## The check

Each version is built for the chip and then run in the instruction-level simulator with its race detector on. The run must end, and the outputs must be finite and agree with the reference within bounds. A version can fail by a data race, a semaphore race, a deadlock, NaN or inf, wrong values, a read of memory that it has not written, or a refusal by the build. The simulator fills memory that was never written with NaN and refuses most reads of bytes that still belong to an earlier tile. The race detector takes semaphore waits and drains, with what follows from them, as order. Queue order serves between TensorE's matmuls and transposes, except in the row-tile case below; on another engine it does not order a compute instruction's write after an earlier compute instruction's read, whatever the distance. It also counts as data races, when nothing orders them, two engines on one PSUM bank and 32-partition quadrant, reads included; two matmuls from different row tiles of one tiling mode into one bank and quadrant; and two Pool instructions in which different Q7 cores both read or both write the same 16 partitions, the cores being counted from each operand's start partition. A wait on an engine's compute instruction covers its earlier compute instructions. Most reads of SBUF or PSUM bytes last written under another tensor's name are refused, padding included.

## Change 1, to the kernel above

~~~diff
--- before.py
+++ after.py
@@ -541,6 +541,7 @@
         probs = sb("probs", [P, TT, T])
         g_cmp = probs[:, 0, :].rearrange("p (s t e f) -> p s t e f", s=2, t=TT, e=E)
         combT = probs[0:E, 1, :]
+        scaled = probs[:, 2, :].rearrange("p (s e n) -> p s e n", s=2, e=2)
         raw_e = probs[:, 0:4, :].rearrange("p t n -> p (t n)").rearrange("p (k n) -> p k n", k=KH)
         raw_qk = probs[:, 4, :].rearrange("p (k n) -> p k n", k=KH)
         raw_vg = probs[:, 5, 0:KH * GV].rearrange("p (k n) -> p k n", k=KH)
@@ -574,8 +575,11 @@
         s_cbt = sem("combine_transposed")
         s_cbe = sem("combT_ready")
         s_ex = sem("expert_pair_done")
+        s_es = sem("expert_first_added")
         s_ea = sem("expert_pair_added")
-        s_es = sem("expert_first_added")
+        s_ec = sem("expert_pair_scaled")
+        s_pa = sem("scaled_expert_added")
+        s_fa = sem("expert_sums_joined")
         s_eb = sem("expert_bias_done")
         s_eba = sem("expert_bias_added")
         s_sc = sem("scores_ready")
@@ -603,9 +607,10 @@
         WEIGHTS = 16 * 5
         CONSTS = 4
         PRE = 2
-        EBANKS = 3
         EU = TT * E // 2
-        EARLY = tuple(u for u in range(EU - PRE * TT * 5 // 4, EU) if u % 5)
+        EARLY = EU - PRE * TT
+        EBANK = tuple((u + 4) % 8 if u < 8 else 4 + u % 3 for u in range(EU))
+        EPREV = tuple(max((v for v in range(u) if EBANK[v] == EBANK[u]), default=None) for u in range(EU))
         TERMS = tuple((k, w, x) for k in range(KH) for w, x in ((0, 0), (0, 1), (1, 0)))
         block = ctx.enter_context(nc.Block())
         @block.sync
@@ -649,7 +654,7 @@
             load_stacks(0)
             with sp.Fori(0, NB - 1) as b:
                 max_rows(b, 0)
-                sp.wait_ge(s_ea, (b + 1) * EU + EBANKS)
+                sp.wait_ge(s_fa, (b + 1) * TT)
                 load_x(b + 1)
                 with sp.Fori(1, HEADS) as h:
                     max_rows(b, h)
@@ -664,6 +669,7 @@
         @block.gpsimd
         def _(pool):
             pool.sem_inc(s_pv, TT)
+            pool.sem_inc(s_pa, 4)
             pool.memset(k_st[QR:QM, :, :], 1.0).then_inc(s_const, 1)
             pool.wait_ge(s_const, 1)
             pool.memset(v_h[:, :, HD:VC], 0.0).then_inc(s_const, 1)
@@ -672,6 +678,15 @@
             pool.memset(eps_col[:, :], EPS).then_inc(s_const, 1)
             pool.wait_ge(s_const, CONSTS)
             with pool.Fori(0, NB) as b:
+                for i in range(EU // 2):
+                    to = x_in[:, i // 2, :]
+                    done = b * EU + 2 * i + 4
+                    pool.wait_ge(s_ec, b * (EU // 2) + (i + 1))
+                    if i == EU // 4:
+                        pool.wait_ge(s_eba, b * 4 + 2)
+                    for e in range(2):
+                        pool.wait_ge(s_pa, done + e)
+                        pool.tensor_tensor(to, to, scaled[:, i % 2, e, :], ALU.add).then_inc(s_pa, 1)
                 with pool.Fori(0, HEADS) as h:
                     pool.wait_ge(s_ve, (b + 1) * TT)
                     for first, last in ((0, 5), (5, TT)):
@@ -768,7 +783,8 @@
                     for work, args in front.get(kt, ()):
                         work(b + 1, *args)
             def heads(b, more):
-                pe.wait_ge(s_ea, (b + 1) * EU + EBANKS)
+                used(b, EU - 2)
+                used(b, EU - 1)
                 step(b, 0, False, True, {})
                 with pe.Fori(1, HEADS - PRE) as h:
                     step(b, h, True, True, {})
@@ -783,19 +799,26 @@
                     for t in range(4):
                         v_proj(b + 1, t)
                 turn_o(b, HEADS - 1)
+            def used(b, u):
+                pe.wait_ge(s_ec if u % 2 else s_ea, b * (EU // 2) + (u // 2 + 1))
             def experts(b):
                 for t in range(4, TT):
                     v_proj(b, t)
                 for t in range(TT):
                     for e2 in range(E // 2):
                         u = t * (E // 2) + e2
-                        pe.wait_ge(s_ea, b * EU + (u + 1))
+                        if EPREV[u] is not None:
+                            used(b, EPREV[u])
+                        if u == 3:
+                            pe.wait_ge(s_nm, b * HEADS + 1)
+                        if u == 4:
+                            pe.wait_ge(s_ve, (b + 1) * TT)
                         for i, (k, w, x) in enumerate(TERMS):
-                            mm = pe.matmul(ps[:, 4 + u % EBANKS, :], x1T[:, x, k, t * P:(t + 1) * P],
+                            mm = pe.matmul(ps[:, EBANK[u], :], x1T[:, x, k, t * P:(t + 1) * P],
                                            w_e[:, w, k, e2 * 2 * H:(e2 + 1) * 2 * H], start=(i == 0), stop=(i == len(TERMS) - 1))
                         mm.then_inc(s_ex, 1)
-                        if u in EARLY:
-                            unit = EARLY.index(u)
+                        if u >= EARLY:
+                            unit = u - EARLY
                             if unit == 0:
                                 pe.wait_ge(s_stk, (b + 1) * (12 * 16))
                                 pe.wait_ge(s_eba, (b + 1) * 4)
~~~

# PROBLEM
Within the records above, count the lines that contain "work" and give only that number.

# ANSWER SPACE
2